I did not follow Air Noland at Ohio State, but after researching, a little, I can see why he would commit here, and if he sticks, he could be our next QB after Sellers.
Seems very well raised and grounded young man that wants to play big time football and closer to home, probably snubbed some by UGA in the process, so he would not go there to be in the SEC.
His parents make all their kids take college courses early in HS and graduate early.
“I started taking courses my freshman year to prepare for college,” Noland told Marietta Daily Journal. “I even took some classes at Georgia Military College.”
Graduating early is a tradition in Noland’s family, with his older siblings also completing high school ahead of schedule.
A couple cool facts, I did not know
Air is his real middle name, Prentiss Air Noland III, carries a unique name passed down to him from his father.
First offered by Kentucky in 8th grade
In HS even though he was recruited by many private High Schools, his parents chose to keep him at Langston Hughes in GA to help elevate the unranked team to new heights in his career.
- Freshman: 1,348 yards and 15 touchdowns to five interceptions
- Sophomore: 2,581 yards and 34 touchdowns to seven interceptions
- Junior: 4,095 yards and 55 touchdowns to four interceptions
- Senior: 2,140 yards and 22 touchdowns to nine interceptions
his 55 touchdown passes is 3rd all time in Georgia history– beats Trevor Lawrence (51) and Deshaun Watson (50).

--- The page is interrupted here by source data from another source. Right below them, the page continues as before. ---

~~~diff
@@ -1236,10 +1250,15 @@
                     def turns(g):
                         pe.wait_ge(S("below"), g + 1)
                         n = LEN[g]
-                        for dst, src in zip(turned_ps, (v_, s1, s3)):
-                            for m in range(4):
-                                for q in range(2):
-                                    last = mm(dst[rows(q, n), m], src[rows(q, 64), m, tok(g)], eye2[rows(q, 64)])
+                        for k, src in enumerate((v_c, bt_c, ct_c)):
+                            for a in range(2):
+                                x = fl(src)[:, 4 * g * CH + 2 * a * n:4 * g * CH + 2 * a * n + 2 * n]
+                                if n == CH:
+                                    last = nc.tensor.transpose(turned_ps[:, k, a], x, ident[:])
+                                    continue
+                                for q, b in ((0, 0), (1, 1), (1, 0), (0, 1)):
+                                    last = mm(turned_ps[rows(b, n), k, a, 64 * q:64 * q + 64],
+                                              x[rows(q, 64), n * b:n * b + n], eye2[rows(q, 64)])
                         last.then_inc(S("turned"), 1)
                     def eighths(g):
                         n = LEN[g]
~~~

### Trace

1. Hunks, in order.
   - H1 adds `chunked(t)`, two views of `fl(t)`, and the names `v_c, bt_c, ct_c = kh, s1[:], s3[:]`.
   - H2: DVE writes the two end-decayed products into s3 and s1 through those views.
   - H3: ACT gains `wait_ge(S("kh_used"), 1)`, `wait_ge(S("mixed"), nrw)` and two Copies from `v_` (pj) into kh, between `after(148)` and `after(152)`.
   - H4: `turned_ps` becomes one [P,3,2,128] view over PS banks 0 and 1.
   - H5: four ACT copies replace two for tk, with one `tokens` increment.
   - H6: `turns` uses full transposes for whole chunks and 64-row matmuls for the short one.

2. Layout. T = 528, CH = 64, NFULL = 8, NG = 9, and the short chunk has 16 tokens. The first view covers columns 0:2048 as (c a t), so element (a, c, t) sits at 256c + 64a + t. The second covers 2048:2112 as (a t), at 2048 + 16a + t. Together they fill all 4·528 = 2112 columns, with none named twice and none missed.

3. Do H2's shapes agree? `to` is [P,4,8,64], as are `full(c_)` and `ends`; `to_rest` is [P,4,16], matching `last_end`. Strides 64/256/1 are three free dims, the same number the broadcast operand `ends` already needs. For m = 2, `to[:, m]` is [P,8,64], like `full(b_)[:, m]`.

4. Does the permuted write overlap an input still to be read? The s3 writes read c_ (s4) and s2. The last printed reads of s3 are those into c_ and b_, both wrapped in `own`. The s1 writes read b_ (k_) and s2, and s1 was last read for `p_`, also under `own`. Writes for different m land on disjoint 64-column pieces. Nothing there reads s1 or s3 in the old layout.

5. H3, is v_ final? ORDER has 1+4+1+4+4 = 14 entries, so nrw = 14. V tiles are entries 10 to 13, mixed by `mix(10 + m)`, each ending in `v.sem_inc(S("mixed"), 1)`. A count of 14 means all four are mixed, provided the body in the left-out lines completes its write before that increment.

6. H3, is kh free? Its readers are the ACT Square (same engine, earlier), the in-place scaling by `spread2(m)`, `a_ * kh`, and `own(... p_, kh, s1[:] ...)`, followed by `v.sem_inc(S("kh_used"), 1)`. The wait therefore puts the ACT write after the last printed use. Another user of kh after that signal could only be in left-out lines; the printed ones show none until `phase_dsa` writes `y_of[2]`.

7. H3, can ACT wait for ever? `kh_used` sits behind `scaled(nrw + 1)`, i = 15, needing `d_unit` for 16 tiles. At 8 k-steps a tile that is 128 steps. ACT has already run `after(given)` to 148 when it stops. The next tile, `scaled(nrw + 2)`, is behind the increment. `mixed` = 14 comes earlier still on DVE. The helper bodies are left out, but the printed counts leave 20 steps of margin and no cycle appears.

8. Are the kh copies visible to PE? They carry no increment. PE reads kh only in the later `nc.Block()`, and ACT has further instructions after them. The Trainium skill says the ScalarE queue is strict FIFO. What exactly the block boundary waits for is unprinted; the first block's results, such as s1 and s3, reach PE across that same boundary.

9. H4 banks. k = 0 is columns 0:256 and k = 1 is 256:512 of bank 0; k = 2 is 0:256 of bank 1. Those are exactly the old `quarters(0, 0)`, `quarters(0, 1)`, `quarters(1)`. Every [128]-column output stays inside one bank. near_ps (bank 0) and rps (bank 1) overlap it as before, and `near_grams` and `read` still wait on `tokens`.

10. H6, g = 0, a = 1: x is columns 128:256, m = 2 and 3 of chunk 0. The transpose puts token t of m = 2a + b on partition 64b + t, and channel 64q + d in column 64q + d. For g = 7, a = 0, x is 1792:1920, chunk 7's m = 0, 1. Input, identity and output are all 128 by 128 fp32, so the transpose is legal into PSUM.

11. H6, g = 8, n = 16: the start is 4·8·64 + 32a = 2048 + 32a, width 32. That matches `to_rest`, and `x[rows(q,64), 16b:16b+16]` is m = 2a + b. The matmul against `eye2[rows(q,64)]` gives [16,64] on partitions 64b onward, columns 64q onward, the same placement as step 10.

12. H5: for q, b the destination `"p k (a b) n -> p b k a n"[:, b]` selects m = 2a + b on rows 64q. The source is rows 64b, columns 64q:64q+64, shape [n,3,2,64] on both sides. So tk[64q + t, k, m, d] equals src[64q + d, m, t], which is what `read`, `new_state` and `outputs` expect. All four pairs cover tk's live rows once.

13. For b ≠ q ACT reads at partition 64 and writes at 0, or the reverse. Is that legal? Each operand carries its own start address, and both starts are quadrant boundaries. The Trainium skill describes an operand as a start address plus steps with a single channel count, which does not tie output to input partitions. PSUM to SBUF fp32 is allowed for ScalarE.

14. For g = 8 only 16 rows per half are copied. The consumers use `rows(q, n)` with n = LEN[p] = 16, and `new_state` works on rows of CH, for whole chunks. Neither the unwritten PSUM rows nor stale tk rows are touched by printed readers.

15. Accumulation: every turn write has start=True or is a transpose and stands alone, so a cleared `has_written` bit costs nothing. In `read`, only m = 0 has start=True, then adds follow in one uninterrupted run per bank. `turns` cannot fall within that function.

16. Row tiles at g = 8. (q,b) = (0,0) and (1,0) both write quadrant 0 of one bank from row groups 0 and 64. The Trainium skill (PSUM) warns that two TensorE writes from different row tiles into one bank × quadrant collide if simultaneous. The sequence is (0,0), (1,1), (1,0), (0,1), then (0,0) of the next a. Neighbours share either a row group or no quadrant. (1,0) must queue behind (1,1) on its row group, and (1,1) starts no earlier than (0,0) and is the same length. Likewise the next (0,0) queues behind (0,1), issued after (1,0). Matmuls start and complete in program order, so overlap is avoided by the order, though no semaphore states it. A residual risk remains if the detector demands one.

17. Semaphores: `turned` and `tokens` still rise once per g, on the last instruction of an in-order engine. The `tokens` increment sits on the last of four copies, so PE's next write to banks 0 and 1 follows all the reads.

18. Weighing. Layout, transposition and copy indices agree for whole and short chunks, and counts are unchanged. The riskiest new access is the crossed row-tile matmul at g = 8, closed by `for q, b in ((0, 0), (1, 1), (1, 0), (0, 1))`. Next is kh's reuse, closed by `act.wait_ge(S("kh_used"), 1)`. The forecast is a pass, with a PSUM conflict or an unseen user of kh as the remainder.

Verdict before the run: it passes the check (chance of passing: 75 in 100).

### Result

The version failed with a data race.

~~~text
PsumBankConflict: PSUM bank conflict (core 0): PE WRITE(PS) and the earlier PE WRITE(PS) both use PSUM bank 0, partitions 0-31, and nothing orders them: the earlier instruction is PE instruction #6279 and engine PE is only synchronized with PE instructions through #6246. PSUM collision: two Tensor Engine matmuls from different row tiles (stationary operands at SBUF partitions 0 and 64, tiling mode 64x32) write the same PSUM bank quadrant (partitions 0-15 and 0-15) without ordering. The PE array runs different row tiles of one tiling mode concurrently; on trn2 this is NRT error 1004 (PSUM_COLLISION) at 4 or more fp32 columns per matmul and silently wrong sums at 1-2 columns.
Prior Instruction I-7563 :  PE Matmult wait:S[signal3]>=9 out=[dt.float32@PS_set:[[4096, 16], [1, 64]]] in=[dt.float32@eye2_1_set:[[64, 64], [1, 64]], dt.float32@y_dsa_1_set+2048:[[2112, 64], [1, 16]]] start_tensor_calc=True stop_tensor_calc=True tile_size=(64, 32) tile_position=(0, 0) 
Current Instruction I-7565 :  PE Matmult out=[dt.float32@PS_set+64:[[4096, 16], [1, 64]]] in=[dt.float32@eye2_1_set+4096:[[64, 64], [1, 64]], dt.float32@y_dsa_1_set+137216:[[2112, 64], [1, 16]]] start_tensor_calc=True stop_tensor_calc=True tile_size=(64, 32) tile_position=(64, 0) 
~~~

He was buried on the depth chart, not second and not third, with more new high-level competition coming in, I would think that would be eye opening to a young QB. He has always said he is ok being developed, and not playing immediately out of HS but if you're the # 4 or # 5 QB, are you even getting enough reps to be developed?
He has to be looking at South Carolina as a place he go and win the backup job quickly and be developed by Mike Shula. I would think Robby Ashford talked to him about if next year was not his last chance was not to start in his career, he would of 100% stayed.
We are closer to home, around 3 and half hours, but given his experience with Ohio State, that is probably a bigger deal. He even was quoted as being a little homesick at Ohio State, so I'm how distance was a factor.
"I felt Homesick, of course" Noland admitted after a practice camp at Ohio State. “But I was still all in with the Woody and all in with the workouts, all in with my teammates, of course. Of course, I got homesick when I first got here, but it was no distraction for me.”
We are in the SEC, and on the upswing.
Noland will be a Red Shirt Freshman and has a chance to come here and be the heir apparent to Sellers and the future.
Sellers did not make it through 2024 season without injury and given his playing style and physicality there is a good chance the back up plays a lot here, the staff needs a quality one again for 2025.
For Sellers and the NFL, he developed alot in 2024, if has the same rapid development, who knows where he will be in regards to the NFL draft after the 2025 season, Anthony Richardson went # 4 overall 2 years ago in the 2023 draft and Sellers to me is more athletic and will be much more polished after the 2025 season.
Air Noland did not choose the money out of HS, for Ohio State, I liked this quote, I found,
“I know for a fact that they didn't take the highest dollar amount,” Noland’s high school coach, Brandon Williams, told Cleveland.com. “The dollar amount was definitely different at other places. But they loved what Coach Day and the guys (at Ohio State) are doing up there.”
Noland held over 35 college offers, including Ohio State, Alabama, Clemson, Miami, Texas A&M and Oregon.
“I know money moves people, but I’ve been going to work every day since Air was born,” Noland’s mother, Audrey Gill, told Cleveland.com. “I knew the money wasn’t gonna move me now. It was one point when we were offered a lot of NIL money, and Air and I looked at each there and froze up. Then we both just busted out laughing… Had we gone into it with a different mindset we probably would’ve taken the money when people called, but the money never really moved us.”